─── EXERCISE MATERIALS ───
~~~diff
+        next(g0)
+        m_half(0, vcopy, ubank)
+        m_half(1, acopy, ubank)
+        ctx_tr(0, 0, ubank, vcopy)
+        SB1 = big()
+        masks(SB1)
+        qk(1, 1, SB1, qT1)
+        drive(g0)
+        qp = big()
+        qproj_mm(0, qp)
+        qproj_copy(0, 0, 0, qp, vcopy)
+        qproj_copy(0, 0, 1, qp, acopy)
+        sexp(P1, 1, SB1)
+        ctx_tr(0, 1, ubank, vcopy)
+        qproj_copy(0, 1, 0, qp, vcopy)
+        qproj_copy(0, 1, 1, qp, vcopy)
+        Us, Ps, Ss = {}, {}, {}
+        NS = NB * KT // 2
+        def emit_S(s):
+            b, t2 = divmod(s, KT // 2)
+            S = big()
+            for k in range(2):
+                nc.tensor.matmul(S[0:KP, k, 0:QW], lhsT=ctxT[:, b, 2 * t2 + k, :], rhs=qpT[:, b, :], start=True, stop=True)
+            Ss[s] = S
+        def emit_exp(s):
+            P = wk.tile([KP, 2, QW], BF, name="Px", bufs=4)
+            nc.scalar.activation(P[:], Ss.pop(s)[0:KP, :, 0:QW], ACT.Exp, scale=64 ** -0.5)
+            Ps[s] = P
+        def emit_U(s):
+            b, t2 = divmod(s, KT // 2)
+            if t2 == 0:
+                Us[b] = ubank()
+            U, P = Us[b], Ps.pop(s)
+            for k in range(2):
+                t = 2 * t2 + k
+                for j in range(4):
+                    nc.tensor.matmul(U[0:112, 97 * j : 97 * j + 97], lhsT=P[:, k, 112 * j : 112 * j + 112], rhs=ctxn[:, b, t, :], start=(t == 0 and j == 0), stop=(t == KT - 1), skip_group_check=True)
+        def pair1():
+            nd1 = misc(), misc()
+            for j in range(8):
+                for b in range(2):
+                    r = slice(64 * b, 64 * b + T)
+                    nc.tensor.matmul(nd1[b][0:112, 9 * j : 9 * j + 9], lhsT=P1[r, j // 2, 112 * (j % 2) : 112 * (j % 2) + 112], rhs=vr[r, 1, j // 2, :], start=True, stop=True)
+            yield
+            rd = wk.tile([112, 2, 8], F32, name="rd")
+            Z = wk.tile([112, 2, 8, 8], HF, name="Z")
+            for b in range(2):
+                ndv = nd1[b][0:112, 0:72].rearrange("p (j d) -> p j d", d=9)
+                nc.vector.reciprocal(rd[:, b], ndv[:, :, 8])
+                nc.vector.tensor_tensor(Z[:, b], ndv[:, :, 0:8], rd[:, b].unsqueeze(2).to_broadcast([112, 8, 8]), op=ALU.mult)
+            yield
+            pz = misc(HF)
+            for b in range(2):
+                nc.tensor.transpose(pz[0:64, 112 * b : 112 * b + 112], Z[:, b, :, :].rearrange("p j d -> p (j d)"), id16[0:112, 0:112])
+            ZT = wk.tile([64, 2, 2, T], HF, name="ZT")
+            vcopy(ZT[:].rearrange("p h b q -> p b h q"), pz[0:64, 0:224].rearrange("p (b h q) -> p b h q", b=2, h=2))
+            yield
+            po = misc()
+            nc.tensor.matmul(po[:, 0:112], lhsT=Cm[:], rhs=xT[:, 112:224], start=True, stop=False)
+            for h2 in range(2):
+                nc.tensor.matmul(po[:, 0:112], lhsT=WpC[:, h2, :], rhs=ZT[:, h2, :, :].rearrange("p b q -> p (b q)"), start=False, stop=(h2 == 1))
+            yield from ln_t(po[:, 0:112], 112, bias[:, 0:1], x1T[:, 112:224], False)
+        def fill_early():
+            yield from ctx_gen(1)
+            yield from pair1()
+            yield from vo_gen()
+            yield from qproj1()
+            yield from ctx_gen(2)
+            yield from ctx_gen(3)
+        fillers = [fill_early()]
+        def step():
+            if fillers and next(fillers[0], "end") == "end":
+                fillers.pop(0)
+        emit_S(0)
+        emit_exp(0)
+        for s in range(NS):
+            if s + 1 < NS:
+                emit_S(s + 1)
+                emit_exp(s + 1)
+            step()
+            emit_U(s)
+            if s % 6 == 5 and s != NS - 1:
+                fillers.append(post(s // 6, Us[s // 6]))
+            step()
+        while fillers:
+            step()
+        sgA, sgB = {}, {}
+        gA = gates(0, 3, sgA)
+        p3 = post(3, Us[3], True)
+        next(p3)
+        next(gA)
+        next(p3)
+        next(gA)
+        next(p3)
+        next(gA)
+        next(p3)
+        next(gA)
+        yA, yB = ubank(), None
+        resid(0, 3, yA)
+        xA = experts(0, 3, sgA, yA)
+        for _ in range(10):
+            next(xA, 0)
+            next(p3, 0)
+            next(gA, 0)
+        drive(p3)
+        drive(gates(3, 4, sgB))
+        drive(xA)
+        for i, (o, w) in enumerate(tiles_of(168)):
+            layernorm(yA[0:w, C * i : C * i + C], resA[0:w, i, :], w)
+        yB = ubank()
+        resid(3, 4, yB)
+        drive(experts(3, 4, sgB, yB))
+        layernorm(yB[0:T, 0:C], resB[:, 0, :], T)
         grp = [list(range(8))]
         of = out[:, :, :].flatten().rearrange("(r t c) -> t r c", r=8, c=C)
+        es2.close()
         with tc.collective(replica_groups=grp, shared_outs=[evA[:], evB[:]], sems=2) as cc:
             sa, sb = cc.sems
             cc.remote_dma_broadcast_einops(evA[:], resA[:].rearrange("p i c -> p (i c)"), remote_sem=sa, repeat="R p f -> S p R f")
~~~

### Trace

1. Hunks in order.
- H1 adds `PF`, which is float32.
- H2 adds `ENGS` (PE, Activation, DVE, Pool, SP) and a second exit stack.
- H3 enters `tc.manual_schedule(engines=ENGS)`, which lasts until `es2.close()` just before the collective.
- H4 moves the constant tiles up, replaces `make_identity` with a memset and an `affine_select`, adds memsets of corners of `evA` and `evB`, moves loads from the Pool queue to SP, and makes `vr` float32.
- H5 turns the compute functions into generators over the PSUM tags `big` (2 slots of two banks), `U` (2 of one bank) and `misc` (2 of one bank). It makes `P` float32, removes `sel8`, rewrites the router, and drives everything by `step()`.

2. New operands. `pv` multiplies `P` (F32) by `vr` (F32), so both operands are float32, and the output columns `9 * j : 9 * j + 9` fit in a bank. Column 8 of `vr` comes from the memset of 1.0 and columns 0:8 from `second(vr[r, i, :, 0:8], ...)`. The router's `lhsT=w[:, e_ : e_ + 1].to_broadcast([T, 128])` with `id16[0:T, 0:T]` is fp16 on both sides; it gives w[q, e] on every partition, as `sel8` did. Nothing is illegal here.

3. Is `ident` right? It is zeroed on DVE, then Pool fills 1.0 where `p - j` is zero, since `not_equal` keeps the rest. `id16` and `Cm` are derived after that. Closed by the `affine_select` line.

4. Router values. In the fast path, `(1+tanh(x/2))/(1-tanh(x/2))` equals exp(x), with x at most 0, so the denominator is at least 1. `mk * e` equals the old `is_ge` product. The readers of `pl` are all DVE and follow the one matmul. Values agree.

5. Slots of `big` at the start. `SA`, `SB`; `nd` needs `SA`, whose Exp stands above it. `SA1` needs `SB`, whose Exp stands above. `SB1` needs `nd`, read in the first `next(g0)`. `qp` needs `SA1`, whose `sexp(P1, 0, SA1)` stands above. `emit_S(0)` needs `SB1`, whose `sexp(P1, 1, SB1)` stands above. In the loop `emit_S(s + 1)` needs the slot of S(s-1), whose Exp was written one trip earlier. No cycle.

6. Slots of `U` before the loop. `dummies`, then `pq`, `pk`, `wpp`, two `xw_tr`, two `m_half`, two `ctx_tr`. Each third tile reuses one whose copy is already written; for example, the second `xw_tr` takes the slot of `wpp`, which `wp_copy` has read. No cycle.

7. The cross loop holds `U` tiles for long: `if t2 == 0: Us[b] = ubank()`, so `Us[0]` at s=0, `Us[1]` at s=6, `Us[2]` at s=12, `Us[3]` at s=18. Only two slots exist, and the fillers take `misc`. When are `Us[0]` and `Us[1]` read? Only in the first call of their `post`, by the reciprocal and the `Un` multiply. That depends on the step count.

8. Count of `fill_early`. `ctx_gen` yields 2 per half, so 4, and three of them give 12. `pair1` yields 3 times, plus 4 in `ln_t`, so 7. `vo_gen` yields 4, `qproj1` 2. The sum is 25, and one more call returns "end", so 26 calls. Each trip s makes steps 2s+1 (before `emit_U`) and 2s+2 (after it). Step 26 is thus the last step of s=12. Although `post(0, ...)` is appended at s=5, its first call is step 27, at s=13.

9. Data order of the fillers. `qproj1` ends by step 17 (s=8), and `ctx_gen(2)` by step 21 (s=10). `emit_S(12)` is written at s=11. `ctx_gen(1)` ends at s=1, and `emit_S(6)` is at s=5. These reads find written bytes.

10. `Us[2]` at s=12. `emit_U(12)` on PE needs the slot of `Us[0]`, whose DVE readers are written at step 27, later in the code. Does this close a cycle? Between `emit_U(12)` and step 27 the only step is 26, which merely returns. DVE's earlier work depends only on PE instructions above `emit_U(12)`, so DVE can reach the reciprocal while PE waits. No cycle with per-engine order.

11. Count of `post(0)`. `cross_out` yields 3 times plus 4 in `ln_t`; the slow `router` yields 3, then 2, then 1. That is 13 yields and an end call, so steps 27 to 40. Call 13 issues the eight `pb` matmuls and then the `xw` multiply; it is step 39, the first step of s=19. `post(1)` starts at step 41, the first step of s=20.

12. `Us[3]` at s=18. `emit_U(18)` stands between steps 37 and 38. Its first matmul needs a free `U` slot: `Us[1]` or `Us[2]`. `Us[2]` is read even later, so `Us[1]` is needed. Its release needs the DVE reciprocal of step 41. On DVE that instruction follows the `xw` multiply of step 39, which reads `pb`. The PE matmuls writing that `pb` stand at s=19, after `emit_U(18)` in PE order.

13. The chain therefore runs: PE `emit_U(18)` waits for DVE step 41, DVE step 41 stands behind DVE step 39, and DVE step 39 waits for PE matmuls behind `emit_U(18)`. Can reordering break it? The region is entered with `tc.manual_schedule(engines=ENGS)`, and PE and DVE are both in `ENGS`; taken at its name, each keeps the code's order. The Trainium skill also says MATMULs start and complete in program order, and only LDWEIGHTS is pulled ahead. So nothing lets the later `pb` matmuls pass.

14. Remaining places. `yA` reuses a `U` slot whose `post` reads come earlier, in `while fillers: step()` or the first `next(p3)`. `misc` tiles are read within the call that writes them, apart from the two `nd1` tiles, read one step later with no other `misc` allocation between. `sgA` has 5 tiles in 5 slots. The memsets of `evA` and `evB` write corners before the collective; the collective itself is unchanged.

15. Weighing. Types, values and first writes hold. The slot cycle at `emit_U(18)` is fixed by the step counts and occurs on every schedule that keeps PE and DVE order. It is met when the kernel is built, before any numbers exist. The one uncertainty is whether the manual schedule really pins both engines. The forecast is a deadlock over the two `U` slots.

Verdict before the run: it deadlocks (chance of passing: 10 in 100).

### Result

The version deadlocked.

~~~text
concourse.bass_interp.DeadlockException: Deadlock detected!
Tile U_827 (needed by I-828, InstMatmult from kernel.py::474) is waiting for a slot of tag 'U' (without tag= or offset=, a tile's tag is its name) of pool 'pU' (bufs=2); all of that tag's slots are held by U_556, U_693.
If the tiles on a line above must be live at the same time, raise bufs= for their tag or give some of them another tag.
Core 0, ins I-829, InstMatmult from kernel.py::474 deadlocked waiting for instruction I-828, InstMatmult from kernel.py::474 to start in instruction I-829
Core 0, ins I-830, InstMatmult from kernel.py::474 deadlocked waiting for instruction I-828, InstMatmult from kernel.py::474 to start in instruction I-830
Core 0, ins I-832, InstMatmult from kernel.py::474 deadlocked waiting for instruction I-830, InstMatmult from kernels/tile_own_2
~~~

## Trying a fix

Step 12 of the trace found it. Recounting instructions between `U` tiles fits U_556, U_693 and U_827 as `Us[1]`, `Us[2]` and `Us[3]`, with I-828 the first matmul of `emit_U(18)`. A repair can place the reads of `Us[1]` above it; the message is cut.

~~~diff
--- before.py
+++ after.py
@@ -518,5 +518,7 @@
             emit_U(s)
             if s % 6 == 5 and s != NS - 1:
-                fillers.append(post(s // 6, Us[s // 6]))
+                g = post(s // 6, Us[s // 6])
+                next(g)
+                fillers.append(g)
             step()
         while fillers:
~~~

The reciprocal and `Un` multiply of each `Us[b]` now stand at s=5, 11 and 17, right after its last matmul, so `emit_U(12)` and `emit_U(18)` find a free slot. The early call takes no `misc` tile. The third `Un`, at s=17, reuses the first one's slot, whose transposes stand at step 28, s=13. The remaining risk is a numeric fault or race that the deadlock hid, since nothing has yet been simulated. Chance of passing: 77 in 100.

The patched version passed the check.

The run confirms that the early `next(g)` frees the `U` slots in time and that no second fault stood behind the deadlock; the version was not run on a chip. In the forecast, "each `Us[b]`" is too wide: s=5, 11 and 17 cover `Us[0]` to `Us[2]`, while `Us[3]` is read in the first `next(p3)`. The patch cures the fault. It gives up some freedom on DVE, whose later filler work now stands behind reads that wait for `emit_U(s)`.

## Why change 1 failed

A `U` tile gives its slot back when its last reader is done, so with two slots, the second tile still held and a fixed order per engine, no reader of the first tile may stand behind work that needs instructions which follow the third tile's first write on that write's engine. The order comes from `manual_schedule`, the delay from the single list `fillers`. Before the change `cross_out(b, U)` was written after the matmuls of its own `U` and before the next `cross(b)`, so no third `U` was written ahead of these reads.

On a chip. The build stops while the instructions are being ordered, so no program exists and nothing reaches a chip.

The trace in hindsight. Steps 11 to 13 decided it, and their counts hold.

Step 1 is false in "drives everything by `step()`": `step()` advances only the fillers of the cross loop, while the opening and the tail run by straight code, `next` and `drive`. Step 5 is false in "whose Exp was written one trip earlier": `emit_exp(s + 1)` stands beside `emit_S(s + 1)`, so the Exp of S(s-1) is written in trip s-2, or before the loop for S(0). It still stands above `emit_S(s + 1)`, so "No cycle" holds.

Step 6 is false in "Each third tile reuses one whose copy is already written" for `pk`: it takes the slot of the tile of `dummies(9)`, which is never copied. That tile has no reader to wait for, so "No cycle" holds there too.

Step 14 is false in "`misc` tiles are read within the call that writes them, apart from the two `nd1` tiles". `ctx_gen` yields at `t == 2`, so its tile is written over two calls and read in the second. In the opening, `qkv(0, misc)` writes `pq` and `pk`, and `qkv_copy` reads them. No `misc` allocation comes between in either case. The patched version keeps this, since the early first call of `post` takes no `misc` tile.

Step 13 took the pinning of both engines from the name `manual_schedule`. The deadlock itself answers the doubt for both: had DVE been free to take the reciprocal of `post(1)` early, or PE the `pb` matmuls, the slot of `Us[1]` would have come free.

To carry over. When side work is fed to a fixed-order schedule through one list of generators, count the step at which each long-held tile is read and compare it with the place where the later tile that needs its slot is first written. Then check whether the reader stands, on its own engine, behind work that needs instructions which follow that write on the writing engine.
───
WORK INSTRUCTION |
The answer must consist of every line from the records above that holds "values".

REPLY TO THE EXERCISE |
4. Router values. In the fast path, `(1+tanh(x/2))/(1-tanh(x/2))` equals exp(x), with x at most 0, so the denominator is at least 1. `mk * e` equals the old `is_ge` product. The readers of `pl` are all DVE and follow the one matmul. Values agree.
15. Weighing. Types, values and first writes hold. The slot cycle at `emit_U(18)` is fixed by the step counts and occurs on every schedule that keeps PE and DVE order. It is met when the kernel is built, before any numbers exist. The one uncertainty is whether the manual schedule really pins both engines. The forecast is a deadlock over the two `U` slots.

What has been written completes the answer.